不過半月天卻是有點等不及了,說道:“别等了,反正都這麽近了,還不如先到了多好。”說着就要拉起我繼續走,我自然是不同意,首先就是因爲我真的很累了,其次就是因爲我的腳現在是在癢的有點離譜,打算好好休整一下。
半月天指着瀑布那邊說道:“你個死出,你就不能快走幾步啦,我在這都看見那個山洞了,你非磨蹭什麽。”

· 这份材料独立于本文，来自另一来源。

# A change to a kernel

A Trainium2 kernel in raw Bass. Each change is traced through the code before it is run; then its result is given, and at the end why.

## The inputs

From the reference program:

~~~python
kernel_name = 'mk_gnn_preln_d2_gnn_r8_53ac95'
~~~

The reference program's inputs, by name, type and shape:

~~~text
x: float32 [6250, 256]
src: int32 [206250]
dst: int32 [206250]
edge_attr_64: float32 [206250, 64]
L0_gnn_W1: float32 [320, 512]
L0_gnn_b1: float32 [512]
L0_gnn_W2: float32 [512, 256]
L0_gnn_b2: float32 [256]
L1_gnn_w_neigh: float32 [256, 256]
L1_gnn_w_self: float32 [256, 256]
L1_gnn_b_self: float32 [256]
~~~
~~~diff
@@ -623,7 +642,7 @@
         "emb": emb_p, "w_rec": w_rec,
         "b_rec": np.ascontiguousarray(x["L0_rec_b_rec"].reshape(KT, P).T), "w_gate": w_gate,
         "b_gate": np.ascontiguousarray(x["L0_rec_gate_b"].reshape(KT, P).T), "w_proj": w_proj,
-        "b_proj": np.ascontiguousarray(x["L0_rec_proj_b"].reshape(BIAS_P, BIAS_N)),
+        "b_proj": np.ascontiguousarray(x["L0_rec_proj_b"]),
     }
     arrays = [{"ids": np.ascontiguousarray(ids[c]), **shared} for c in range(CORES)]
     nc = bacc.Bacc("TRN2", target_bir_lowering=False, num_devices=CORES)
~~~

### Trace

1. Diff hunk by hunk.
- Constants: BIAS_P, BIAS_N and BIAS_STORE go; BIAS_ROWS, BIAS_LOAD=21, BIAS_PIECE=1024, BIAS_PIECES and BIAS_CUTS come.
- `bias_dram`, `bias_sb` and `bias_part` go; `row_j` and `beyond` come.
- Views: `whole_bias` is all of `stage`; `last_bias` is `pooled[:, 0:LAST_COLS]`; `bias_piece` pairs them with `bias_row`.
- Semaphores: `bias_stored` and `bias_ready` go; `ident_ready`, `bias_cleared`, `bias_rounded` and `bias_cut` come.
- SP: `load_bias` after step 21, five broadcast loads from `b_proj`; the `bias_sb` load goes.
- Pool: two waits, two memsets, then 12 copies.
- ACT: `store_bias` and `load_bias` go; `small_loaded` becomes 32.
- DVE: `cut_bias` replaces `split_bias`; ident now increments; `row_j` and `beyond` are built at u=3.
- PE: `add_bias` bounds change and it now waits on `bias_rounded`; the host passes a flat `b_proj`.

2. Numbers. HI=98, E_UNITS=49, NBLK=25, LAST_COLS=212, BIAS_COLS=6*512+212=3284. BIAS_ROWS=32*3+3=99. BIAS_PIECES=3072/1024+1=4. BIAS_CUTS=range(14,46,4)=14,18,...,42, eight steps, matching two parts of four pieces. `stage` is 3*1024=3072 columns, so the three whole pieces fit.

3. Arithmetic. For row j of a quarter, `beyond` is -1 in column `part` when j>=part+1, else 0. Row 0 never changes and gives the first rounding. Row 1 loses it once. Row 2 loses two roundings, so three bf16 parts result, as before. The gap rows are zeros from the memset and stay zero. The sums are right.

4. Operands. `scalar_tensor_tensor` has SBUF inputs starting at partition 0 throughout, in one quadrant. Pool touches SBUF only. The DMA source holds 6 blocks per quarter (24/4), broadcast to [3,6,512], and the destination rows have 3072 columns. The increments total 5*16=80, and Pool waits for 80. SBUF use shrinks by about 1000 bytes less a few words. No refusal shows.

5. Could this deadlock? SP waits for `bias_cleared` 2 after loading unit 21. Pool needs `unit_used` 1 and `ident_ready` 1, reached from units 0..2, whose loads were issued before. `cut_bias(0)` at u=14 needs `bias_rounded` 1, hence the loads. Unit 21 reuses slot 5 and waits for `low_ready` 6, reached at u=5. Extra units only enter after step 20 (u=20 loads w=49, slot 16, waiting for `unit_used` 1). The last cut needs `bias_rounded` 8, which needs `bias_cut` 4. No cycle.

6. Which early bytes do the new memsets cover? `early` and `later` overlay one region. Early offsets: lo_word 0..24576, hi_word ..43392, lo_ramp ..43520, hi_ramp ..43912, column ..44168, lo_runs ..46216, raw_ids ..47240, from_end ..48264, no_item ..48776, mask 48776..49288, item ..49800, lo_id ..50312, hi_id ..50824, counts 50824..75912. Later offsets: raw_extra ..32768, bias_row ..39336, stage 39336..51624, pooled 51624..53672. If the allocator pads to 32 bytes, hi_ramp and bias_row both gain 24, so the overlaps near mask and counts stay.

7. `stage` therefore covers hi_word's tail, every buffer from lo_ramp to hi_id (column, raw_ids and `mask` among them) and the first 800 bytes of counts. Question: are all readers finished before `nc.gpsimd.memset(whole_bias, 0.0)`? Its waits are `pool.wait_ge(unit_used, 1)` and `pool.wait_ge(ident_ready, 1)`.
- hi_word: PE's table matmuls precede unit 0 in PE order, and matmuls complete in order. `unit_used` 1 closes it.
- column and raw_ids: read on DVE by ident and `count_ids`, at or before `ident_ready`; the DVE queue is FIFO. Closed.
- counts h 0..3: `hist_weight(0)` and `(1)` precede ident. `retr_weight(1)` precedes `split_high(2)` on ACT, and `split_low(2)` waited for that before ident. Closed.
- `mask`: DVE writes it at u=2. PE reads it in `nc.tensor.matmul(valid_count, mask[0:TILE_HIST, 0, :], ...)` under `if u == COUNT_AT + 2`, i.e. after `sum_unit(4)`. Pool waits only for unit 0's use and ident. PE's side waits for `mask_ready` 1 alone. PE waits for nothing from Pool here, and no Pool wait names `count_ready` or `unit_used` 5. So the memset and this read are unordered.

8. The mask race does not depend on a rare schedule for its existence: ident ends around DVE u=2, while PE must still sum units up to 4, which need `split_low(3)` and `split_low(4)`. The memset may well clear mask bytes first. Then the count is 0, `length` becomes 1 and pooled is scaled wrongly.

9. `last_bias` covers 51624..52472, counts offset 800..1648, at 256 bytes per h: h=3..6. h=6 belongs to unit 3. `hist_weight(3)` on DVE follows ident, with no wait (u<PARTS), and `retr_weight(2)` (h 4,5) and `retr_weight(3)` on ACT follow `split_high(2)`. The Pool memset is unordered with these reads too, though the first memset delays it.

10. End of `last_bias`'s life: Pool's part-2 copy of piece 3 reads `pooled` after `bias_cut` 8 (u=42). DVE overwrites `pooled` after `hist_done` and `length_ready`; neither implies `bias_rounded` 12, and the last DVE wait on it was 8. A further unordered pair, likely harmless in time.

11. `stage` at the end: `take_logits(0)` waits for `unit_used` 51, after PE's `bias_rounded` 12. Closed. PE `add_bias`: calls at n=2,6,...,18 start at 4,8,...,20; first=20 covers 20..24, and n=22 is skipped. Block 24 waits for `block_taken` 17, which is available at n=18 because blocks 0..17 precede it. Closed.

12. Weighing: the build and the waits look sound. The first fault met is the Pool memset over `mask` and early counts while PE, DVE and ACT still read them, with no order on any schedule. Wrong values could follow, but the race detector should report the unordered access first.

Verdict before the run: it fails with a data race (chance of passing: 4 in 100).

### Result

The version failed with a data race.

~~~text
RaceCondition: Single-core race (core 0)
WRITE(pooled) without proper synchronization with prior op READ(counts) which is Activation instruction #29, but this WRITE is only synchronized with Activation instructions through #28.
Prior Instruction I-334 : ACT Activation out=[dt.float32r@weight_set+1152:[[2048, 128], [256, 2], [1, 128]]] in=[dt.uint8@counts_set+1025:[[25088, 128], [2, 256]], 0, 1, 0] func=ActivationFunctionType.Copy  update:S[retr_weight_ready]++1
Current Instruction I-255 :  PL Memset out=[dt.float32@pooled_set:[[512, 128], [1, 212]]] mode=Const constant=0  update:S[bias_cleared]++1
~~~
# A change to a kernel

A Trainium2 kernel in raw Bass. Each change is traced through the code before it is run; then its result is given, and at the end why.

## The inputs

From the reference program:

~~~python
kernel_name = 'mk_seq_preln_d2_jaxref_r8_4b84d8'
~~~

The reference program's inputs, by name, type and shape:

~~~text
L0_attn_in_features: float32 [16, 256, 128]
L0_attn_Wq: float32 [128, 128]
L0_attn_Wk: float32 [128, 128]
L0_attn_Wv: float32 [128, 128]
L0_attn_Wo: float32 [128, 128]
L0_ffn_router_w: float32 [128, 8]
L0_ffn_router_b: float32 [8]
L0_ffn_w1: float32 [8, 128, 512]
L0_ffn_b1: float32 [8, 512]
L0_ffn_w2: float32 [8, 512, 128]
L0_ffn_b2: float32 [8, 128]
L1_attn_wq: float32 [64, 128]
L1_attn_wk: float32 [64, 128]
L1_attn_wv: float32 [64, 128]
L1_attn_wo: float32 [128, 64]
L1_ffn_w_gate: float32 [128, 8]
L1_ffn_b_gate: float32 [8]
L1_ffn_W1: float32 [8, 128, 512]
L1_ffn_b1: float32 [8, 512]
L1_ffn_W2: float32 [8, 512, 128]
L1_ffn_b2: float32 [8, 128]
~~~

我向着瀑布那邊看了過去,哪有什麽山洞,我就說道:“得了,你就别糊弄我了,咱就最後休息幾分鍾,你幹嘛非要那麽着急去啊。”說着我故意向着一邊的梁老師使了使眼色,示意梁老師還跟着呢,走這麽快不好。
顯然半月天也明白了這個意思,所以也就不再堅持了,但是臉上明顯還有着焦急的神色,我就進到了廟裏,找個幹淨地方拍了兩下就坐了下來,使勁的撓着腳心,但是怎麽也不解癢,半月天見我坐下了,馬上又是湊了過來,說道:“現在怎麽弄?這馬上都要到地方了,這老頭還跟着。”
我一邊解開鞋帶一邊說道:“那怎麽了,說不定這個梁老師是真的能幫助我們呢,這一路上也沒見他對咱們使壞啊,倒是那個孫鐵蛋子,這麽長時間一直都看不見了,我有點擔心。”
說着我就把鞋脫了下來,這麽一脫鞋我才發現了奇怪的地方,我摸着自己的腳心那裏似乎有着什麽硬的東西,我脫下了襪子,小心的用手摸着,結果竟然摸到了一小片的冰涼,似乎嵌在了我的腳心。
我使勁把那個東西拔了出來,竟然一片跟之前那個一樣的鱗片,而且我腳心那裏似乎還有幾個,我感覺心頭一震發麻,難道之前的鱗片不是從外面紮到我的腳心的,而是從我的腳心長出來的?